Much later, Hollywood took over and popularised a more glamorous form of yoga in the US, Britain and elsewhere — Elvis Presley’s “Come Easy Go Easy” among them in the 60’s. Right through the 20th century, yoga was a frontrunner in promoting and packaging Hindu practices among the secular-minded in the West who wouldn’t mind dipping their bodies into an ancient Eastern system to experience what it was like.

Ideally, most foreign practitioners of yoga would prefer to have just the baby without the bathwater. In other words, the aasanas without the religious baggage. It may sound simple, but the neo-practitioners have generally found it difficult to separate yoga’s association with the Hindu and Buddhist religions of the East. In the Ayotollah’s Iran, police in May this year arrested 30 people for engaging in yoga at a private residence in the city of Gorgan. A report quoting the public prosecutor called it an activity that involved women and men who wore “inappropriate clothing engaged in indecent activities”. A rights activist said the government was suspicious of yoga and rarely permitted it even as a sport. While this may be an extreme reaction to yoga, it illustrates how an outsider can respond to what Indians would like to believe is a benign feel-good wellness practice.

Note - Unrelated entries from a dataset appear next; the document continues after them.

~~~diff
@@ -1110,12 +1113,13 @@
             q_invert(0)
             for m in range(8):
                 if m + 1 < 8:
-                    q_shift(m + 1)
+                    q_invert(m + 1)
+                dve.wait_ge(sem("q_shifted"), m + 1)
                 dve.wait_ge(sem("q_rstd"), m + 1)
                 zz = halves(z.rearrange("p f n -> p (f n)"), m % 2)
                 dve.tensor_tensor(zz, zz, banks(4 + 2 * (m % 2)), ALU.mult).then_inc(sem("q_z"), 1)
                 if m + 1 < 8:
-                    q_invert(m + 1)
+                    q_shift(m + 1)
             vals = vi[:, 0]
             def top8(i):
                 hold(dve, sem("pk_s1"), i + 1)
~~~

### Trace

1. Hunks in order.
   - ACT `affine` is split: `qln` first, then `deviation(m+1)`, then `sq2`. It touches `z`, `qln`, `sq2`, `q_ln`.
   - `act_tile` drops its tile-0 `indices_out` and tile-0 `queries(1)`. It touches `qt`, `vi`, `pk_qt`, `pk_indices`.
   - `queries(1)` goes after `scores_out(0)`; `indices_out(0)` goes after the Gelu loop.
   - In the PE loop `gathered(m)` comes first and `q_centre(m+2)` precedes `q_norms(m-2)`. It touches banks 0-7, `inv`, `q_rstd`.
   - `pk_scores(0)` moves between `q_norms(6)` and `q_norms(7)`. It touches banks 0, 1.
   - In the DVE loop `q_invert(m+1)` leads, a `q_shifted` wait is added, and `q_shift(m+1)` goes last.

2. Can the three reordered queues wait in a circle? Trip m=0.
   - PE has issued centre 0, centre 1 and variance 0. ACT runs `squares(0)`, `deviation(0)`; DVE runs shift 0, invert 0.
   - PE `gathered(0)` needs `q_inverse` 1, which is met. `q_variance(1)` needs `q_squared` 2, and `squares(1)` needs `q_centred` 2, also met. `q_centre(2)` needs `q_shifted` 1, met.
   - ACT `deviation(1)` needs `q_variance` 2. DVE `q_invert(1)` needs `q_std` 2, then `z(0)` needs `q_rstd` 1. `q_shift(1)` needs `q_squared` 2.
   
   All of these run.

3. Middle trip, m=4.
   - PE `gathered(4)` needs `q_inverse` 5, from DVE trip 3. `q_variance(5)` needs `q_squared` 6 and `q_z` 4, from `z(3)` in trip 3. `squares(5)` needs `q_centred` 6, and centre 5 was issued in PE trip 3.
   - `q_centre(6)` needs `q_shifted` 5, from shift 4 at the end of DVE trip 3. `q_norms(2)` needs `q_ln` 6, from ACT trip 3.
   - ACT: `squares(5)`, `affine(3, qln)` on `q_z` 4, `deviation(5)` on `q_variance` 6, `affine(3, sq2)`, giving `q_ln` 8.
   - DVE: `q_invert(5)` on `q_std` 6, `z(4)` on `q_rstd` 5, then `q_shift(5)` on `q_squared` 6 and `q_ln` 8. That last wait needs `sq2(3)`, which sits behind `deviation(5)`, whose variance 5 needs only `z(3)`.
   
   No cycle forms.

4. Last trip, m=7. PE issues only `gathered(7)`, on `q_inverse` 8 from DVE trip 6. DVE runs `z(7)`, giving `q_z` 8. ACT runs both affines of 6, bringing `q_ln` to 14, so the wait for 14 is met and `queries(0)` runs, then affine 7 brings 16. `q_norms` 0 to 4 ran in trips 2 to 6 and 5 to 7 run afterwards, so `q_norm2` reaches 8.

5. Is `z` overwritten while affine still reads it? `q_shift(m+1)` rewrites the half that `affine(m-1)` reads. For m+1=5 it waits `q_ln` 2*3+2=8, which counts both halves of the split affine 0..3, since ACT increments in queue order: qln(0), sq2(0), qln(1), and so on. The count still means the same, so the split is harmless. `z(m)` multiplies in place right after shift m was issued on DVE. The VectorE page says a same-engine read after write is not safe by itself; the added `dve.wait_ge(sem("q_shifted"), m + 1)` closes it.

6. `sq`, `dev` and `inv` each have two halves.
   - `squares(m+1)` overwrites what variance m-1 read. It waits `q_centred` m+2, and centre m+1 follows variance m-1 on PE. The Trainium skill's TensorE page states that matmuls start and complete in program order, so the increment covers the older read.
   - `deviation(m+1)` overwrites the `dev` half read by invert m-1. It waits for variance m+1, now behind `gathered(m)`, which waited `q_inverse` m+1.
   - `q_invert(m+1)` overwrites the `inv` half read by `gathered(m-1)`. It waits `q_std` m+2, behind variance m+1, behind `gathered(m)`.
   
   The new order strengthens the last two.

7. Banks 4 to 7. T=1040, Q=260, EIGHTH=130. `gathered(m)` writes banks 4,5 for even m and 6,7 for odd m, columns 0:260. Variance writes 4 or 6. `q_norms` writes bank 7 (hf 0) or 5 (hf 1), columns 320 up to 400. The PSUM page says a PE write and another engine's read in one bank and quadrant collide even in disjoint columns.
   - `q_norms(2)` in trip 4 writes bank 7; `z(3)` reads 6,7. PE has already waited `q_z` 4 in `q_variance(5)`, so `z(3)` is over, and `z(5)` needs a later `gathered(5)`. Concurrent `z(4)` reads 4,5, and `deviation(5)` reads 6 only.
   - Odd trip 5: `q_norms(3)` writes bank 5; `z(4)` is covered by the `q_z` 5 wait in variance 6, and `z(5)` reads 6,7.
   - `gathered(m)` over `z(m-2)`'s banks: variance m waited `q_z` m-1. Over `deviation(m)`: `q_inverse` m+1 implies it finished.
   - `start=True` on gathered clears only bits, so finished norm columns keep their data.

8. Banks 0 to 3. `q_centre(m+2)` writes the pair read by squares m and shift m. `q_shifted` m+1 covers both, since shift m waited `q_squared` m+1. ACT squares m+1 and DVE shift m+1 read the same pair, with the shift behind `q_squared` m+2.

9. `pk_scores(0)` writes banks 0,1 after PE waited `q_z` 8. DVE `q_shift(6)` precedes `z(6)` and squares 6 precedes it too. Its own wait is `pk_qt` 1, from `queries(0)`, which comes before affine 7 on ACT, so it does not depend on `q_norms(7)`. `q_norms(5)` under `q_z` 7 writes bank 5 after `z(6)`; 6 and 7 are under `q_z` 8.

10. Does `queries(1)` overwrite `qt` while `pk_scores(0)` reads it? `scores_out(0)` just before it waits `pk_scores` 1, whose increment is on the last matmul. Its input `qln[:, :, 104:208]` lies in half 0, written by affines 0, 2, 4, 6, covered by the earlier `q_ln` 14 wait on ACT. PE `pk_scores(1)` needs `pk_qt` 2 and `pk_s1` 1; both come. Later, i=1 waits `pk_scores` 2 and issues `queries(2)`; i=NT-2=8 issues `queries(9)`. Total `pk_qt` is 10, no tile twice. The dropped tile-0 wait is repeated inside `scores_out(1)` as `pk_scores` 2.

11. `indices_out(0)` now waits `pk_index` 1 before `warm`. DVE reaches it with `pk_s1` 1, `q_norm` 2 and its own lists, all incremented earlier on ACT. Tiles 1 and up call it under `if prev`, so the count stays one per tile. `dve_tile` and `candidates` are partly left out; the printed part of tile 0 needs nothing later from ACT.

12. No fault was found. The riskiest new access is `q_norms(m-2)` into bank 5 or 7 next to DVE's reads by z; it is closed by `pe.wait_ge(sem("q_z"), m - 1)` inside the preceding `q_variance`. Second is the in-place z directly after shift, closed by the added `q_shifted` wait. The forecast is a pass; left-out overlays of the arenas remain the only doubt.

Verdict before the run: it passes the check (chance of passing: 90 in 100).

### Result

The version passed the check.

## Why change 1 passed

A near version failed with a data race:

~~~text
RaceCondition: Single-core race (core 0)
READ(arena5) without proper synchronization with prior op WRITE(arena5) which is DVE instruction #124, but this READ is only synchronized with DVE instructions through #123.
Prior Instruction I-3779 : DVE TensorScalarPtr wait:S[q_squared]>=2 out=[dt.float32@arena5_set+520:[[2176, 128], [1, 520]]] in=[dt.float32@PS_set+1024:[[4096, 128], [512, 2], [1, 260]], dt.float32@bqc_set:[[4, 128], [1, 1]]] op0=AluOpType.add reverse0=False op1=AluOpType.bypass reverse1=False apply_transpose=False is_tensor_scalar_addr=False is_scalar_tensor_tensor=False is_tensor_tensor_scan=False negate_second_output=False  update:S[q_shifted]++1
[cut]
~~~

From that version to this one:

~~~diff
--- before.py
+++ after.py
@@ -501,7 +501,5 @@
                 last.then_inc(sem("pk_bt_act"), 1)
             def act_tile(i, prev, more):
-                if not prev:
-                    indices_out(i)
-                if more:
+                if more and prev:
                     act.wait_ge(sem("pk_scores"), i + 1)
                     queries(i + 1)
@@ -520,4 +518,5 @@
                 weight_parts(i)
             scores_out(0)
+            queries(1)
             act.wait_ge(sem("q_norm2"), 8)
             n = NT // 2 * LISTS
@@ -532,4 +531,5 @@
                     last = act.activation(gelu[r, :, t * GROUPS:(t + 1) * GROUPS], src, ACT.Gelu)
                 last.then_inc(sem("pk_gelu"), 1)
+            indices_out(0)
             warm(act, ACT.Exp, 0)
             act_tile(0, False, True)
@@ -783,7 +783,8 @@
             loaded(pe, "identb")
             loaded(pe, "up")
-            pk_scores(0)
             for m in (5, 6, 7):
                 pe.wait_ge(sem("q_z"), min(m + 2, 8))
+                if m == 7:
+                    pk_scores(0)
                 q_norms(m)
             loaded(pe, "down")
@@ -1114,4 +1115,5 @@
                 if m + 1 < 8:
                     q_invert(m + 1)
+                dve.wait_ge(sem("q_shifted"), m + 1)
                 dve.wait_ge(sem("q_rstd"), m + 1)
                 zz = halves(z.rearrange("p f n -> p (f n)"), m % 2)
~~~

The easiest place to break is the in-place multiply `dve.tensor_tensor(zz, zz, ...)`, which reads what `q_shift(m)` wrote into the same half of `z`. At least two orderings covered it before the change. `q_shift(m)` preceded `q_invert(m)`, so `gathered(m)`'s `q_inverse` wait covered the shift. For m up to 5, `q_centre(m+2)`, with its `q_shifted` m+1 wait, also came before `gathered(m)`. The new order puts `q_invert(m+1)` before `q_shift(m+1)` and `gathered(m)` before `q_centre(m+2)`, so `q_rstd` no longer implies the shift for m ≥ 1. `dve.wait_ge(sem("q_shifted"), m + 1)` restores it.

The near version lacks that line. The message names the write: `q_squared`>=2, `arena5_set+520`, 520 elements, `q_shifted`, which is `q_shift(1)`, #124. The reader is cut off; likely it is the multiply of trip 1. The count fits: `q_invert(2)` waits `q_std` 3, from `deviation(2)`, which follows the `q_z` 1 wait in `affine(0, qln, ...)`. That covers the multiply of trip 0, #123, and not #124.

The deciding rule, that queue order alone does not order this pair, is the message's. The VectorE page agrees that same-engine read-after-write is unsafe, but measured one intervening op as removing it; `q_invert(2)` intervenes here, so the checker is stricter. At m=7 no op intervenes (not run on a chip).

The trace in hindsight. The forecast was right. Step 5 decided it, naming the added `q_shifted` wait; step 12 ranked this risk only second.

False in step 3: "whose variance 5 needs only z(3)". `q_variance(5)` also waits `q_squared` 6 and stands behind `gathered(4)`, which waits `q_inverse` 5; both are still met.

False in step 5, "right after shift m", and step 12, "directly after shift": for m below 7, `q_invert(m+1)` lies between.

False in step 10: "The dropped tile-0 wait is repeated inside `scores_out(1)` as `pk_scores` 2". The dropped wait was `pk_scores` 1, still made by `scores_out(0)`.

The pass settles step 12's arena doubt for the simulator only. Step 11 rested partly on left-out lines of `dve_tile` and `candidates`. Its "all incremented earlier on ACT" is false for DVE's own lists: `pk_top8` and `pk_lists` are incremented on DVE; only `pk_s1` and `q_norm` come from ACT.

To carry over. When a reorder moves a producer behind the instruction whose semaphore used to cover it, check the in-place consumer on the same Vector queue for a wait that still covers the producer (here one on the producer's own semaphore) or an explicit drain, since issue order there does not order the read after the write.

Even if non-Indians would like to de-Hinduise yoga and view it as purely a stretching-breathing exercise the increasing rightwing religious shift makes that difficult. The RSS-BJP network is going all out to prevent that possibility, making sure yoga will have an “in your face” Hindu stamp all over it. International Yoga Day being one of them. The more sensibly-inclined, however, should ideally opt to go ahead and practice it as any other form of exercise, notwithstanding the buzz about yoga’s antecedents and hoary associations.